Фактически, идея, что опыт представляет собой активность личности в большей степени, чем нечто, происходящее с ней, уже включена в структуры французского языка – в отличие от английского. По-французски иметь опыт – faire une expérience (буквально – делать опыт). Точно так же, по-английски мы говорим, что у нас есть мечта – по-французски кто-то делает мечту (j’ai fait une rêve). В отношении опыта это значит, что, читая Фуко по-английски, мы обсуждаем обладание опытом, в то время как на французском он гораздо чаще употребляет выражение faire une expérience. Значение этого различия состоит в том, что эту фразу можно, и гораздо проще, чем кажется, перевести на английский выражением «совершать опыт». Следовательно, в фукольтианском употреблении термина идея о том, что опыт есть действие и экспериментальная вовлеченность, всегда лежит на поверхности[181]. Теперь становится очевидно, как можно увязать идею вымысла, в самом широком смысле, с идеей опыта: с помощью концепта эксперимента, общего и для того, и для другого. Таким образом, когда Фуко говорит о том, что все его книги – вымысел, мы понимаем, почему: потому что они экспериментальны, и наоборот: они экспериментальны именно потому, что являются вымыслом.
Отныне становится возможным четко развести те два значения, в которых Фуко использует термин опыт. С одной стороны, мы различаем нечто, именуемое «повседневным» или «основным» опытом, и, с другой стороны, нечто, именуемое опытом «трансформирующим». Например, мы можем сказать, что в «Истории безумия» Фуко описывает аспекты повседневного опыта безумия в классическую эпоху, в то время как в последнем томе «Истории сексуальности» он исследует повседневный опыт сексуальности в античном мире. В общем, необходимо запомнить, что этот повседневный опыт инкорпорирует целый ряд элементов (эпистемологических, нормативных и др.), о которых никто и не подозревает. Таким образом, этот опыт является повседневным не в смысле общепринятом, а в том смысле, что он формирует постоянную, хотя и непрерывно меняющуюся, основу нашего способа восприятия, понимания и действия в мире. Эта форма опыта является тем, что Фуко в конце концов обозначит тремя осями знания, власти и субъективности. С другой стороны, категория трансформирующего опыта включает в себя не только батаевские границы-опыта 60-х годов и более спокойные опыты, подтвержденные книгами самого Фуко, понимаемыми как книги-опыты, но также и те опыты, что многие произведения литературы открывают для своих читателей. Это те опыты, что встают на нашем жизненном пути и не позволяют нам продолжать думать и действовать так, как раньше. Иными словами, они не дают нам бездумно существовать в границах нашего повседневного опыта.

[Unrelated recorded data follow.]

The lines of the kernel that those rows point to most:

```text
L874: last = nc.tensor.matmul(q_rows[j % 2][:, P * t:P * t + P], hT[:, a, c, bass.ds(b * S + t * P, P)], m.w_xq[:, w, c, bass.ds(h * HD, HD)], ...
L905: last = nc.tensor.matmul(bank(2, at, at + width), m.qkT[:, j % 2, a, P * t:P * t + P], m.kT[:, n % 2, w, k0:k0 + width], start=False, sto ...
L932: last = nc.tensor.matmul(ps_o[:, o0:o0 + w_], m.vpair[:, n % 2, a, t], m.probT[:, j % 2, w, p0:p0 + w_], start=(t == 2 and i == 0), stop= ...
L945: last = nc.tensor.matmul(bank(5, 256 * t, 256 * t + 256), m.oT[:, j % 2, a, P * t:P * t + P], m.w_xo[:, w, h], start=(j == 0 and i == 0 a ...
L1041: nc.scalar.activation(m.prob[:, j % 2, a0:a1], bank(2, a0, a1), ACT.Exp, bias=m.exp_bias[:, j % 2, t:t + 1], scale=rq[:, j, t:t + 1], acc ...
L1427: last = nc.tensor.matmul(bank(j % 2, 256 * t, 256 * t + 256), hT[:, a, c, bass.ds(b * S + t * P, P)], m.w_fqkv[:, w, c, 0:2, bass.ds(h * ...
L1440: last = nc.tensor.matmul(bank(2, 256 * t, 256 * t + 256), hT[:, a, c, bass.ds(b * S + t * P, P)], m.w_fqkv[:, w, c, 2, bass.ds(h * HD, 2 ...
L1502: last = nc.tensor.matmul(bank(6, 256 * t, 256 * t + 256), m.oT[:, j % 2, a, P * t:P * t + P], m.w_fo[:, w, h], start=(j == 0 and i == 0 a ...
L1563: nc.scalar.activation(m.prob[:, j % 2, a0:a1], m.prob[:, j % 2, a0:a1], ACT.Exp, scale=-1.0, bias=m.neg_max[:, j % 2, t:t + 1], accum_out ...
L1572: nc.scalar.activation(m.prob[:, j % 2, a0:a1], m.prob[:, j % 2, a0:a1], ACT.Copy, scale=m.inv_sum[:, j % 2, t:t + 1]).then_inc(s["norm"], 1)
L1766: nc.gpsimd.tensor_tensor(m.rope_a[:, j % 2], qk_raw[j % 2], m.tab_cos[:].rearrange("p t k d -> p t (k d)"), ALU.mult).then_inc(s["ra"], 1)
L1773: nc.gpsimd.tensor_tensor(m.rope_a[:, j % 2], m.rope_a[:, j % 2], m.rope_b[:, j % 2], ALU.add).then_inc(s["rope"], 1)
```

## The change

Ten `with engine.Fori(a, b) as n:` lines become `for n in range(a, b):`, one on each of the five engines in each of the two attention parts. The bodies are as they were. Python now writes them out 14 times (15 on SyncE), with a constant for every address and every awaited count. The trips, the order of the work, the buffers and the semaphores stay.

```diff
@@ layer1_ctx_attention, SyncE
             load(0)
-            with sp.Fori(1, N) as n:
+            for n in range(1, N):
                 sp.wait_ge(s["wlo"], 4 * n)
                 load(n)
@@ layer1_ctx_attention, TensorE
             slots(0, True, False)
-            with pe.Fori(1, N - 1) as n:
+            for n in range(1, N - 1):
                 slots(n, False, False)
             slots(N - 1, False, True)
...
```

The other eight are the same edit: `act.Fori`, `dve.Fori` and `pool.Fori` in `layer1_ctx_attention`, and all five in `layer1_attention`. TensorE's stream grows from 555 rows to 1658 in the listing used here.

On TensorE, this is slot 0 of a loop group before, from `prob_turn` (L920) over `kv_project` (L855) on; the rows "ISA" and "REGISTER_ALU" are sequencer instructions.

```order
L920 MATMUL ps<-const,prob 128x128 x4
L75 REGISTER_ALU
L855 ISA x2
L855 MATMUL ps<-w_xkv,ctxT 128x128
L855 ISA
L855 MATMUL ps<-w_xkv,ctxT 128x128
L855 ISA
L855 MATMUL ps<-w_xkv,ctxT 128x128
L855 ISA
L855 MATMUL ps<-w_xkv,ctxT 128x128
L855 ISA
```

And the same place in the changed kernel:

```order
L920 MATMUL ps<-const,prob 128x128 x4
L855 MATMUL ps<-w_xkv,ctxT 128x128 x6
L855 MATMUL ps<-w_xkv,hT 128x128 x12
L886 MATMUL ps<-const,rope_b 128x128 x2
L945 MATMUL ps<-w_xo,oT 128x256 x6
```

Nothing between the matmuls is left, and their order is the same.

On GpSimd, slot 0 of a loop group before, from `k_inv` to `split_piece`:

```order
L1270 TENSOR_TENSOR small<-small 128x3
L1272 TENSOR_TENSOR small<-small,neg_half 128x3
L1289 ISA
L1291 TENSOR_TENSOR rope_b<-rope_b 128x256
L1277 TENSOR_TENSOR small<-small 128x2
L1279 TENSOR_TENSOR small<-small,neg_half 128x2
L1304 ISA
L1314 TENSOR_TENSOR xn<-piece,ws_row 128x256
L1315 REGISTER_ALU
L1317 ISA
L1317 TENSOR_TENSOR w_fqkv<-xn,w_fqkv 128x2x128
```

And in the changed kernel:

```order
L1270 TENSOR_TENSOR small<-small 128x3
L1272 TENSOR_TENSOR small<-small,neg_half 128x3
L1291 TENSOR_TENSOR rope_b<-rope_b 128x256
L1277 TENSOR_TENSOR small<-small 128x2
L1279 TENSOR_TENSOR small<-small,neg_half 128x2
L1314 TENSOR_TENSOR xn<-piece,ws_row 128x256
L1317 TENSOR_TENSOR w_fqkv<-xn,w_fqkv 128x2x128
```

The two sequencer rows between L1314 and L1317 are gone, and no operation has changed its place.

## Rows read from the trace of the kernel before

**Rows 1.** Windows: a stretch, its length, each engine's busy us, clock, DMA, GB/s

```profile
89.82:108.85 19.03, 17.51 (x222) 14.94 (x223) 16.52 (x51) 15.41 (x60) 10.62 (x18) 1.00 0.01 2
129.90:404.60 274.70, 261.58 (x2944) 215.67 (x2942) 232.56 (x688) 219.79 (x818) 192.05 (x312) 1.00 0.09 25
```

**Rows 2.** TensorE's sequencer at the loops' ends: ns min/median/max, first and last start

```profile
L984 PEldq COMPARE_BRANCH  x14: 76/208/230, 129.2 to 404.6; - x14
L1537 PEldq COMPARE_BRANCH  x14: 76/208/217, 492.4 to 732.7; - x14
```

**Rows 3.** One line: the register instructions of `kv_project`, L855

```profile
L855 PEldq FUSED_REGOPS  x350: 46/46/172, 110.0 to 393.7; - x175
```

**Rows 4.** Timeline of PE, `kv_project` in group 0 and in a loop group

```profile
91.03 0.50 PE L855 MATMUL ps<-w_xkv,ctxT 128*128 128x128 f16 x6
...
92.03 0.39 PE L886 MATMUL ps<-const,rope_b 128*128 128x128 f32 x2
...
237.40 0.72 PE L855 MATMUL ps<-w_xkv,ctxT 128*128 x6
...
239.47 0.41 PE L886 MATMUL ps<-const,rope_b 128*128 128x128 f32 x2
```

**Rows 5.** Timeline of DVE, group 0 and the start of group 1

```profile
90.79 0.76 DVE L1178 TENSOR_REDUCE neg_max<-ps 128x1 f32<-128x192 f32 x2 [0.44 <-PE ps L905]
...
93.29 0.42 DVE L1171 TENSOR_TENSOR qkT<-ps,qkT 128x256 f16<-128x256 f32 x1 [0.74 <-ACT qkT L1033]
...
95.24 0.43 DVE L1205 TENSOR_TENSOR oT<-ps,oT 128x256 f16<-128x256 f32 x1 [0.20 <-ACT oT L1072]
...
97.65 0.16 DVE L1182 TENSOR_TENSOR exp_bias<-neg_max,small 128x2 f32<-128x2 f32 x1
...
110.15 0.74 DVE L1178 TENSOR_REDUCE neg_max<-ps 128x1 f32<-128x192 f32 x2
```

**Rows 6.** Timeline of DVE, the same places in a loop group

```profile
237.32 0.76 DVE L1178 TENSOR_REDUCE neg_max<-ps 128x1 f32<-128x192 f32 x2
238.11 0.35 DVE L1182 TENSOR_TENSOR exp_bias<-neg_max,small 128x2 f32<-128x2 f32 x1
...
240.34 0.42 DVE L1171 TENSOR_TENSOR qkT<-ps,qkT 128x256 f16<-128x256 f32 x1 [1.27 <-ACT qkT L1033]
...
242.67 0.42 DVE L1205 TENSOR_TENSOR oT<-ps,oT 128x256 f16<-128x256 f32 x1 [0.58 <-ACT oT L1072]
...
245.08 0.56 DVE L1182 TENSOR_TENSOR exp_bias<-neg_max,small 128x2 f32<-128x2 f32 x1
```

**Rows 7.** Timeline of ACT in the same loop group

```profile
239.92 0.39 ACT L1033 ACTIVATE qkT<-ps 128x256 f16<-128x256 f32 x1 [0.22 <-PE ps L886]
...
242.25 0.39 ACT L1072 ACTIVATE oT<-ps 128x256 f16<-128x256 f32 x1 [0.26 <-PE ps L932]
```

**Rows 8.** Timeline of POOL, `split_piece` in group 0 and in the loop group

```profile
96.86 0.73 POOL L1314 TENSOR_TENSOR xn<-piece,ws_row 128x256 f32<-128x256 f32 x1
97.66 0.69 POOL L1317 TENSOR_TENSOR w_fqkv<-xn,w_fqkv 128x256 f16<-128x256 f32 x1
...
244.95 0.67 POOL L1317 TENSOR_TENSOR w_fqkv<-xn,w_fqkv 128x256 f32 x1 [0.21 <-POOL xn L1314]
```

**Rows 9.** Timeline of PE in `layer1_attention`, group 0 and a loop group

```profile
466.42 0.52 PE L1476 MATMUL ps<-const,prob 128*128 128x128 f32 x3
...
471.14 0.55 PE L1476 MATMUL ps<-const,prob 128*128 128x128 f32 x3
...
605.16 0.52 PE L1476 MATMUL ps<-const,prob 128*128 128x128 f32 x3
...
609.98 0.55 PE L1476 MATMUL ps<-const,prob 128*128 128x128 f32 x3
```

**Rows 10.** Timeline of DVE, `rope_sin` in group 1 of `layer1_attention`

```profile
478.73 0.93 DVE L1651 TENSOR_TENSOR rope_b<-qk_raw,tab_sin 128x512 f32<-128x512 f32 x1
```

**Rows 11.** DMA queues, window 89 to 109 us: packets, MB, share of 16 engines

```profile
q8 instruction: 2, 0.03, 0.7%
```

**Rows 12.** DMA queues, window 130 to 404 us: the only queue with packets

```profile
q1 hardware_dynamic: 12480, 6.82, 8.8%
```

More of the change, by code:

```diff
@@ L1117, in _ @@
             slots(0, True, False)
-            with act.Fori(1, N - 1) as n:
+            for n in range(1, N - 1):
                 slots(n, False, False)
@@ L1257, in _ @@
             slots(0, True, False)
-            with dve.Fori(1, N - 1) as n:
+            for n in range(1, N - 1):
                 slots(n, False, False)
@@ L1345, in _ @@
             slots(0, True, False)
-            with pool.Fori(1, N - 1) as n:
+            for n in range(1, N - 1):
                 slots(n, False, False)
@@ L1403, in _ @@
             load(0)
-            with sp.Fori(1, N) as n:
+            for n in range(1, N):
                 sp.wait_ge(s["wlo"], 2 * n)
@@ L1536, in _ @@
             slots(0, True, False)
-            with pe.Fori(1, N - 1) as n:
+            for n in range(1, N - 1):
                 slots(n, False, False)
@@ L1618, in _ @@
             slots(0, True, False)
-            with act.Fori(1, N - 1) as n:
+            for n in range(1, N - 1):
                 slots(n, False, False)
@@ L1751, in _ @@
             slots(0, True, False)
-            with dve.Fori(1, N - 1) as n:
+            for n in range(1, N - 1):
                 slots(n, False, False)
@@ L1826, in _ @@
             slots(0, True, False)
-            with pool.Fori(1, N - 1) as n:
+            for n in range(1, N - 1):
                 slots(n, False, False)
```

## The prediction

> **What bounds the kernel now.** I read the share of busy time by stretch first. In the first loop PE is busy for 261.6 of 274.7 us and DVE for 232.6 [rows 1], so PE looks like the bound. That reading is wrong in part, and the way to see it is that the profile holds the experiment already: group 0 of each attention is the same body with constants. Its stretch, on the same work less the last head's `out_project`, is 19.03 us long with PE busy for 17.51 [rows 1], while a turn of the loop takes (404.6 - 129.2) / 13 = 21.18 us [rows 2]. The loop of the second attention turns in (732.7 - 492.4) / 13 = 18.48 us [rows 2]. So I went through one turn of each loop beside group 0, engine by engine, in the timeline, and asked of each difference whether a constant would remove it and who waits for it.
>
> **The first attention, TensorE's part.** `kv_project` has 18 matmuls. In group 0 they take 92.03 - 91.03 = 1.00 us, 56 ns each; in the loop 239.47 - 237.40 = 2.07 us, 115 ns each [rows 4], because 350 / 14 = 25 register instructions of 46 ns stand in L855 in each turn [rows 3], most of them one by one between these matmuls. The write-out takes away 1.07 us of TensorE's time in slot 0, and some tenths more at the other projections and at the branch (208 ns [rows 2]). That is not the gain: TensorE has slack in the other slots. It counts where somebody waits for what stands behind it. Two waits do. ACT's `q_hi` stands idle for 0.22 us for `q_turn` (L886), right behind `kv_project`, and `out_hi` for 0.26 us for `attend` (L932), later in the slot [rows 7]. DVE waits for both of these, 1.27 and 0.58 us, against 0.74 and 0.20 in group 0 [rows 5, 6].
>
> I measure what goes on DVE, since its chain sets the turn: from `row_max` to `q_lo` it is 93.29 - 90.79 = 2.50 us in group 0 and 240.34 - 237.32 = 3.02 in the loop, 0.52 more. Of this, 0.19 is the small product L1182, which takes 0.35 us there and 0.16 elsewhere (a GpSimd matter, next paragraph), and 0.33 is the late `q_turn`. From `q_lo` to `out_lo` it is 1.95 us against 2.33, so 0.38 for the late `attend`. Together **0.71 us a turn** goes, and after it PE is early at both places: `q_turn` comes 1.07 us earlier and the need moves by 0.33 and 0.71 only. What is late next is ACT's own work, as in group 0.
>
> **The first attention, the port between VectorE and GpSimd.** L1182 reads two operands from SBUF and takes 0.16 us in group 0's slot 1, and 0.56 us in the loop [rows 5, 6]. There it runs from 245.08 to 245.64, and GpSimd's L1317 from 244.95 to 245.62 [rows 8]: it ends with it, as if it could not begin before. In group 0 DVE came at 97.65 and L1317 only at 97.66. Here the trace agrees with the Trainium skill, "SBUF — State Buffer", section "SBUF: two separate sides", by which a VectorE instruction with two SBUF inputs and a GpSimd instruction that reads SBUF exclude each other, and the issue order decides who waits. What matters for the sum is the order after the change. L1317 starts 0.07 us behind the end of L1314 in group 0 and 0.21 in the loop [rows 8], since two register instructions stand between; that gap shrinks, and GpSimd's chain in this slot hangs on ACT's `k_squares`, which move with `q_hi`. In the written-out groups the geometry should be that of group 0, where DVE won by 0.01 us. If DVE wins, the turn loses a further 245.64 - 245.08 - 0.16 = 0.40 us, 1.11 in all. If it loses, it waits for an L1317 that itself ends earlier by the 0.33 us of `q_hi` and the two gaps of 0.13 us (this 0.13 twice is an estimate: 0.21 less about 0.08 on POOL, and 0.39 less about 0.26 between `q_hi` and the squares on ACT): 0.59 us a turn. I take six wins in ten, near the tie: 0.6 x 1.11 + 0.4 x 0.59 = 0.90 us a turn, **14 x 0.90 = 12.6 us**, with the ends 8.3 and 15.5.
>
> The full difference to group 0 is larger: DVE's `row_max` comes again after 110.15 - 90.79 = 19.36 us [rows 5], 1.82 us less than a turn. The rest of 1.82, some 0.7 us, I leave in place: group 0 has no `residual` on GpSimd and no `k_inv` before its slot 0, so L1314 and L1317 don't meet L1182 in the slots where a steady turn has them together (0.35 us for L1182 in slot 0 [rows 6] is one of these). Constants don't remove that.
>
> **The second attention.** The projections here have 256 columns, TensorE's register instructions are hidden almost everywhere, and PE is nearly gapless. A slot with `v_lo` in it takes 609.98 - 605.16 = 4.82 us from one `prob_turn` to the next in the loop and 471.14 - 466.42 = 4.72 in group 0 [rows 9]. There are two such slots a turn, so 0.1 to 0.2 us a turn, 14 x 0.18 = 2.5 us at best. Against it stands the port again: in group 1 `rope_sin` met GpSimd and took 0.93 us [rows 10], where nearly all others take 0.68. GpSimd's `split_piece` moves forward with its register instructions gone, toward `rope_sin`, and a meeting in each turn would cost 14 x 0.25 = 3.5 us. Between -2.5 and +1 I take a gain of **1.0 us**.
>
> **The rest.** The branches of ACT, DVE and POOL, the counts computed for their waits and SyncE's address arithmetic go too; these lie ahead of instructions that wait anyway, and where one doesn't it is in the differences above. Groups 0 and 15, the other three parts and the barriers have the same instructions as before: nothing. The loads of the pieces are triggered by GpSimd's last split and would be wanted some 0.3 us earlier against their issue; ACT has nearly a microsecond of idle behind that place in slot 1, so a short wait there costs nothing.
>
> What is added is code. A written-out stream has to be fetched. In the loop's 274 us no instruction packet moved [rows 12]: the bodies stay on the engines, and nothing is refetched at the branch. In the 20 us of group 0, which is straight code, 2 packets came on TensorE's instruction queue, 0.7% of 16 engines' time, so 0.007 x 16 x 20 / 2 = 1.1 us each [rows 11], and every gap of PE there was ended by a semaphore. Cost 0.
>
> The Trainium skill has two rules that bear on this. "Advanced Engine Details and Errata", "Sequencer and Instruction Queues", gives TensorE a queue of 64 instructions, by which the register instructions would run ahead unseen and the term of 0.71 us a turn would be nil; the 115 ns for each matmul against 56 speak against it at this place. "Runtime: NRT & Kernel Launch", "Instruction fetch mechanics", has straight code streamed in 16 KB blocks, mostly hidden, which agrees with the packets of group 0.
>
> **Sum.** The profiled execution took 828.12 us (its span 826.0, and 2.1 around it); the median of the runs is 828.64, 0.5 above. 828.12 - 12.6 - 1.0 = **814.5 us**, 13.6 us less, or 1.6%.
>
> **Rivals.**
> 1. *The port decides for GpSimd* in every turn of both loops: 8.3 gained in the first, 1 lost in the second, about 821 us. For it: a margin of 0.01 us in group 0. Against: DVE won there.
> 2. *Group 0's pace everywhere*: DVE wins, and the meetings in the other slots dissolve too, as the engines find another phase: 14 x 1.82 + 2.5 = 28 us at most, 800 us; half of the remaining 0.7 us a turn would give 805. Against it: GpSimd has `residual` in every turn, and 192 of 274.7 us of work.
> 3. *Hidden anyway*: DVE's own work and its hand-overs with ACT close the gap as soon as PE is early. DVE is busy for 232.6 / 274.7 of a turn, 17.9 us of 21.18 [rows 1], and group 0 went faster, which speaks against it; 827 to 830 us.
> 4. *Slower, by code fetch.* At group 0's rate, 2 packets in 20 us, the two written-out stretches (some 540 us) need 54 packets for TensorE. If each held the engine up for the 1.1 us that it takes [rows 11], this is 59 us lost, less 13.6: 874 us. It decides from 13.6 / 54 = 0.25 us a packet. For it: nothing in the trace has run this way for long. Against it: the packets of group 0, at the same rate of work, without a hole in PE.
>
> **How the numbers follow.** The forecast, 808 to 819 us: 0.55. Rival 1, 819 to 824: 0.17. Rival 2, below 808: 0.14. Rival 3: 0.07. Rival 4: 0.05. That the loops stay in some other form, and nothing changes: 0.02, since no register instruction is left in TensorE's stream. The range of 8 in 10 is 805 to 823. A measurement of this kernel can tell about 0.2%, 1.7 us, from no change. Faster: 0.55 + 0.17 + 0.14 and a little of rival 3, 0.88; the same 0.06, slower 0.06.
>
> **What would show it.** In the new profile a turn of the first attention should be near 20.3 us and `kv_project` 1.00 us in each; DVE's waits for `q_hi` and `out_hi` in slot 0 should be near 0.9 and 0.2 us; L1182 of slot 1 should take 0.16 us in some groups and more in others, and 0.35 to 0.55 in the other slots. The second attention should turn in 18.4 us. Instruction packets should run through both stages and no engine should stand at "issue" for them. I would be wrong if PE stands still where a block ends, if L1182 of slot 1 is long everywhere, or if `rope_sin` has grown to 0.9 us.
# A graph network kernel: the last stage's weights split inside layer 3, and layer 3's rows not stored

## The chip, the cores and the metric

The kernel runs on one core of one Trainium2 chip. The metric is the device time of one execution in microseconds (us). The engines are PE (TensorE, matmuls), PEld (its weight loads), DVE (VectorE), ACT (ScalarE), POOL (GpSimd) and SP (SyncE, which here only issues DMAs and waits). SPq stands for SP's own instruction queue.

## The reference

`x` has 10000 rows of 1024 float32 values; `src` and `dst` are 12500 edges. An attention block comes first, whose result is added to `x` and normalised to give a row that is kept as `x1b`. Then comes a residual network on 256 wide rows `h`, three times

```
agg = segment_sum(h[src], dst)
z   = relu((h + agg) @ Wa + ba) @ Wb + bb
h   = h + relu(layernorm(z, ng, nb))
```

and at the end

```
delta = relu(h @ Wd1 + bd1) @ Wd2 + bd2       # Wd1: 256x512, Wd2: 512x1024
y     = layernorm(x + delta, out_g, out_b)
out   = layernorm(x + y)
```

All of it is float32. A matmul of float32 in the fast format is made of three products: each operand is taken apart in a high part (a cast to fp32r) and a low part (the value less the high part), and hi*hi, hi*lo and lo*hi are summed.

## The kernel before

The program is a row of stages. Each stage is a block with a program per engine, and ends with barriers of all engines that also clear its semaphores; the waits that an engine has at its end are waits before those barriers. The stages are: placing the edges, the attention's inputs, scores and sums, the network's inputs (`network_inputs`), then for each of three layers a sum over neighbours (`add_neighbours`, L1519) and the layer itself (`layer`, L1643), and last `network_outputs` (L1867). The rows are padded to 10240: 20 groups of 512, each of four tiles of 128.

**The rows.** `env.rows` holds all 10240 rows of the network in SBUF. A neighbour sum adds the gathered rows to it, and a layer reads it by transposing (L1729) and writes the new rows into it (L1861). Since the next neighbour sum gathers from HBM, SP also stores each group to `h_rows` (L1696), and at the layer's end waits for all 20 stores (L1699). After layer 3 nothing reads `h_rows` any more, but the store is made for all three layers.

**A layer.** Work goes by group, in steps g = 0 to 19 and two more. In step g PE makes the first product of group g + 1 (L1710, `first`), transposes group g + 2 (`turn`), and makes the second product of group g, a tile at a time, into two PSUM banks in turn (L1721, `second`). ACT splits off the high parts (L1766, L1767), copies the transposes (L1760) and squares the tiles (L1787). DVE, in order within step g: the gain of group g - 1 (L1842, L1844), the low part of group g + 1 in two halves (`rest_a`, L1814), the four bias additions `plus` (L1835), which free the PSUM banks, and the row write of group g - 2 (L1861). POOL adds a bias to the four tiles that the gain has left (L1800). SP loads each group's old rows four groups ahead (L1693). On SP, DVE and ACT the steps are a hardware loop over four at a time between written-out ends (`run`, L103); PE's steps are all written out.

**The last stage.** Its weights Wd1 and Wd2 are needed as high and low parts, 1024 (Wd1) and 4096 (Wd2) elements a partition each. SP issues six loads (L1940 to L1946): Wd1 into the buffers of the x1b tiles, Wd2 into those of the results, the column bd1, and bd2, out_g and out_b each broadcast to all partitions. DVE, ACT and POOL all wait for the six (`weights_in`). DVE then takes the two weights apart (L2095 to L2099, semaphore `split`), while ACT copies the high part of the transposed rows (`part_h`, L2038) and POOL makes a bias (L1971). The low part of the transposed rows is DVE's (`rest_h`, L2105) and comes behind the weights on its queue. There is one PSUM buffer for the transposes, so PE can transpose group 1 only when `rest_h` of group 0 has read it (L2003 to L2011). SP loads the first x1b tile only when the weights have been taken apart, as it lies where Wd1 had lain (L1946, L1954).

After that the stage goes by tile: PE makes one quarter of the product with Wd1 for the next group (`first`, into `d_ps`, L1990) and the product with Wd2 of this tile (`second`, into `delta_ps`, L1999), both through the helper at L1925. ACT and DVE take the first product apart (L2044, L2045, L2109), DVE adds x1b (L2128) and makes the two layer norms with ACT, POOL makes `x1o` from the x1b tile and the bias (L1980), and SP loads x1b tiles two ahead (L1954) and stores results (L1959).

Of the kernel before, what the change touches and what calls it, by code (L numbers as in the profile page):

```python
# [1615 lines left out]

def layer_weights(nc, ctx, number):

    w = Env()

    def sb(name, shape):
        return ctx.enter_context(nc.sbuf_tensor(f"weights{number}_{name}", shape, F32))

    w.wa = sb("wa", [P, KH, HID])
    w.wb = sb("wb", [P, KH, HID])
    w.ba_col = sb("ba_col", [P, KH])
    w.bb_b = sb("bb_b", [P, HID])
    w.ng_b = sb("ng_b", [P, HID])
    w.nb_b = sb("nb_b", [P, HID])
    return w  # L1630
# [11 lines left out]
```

Но что насчет связи между этими двумя формами опыта? Каким образом трансформирующий опыт влияет на опыт повседневный? Давайте начнем с того, что, рассуждая о повседневном опыте, я говорю об опыте в общем, который, в некотором смысле, всегда единичен, в то время как говоря об опытах трансформирующих, я вынужден говорить о множестве опытов. Это значит, что трансформирующие опыты дискретны, точные события, которые нарушают и прерывают формы повседневного опыта, более изменчивого и продолжительного[182]. Тем не менее, эти события не просто пики, или моменты напряжения в течении повседневности; более или кроме того, подобные события изменяют наш привычный опыт. Называя этот тип опыта трансформирующим, мы употребляем подобное определение потому, что он имеет предрасположенность к трансформации нашего повседневного опыта путем смещения, или перестановки, вдоль трех осей знания, власти и субъективности. Иными словами, трансформирующий опыт, осуществляется ли он в форме произведений философии, литературы или истории – или в виде иных возможных множественных форм – раз и навсегда изменяет того, кто его пережил.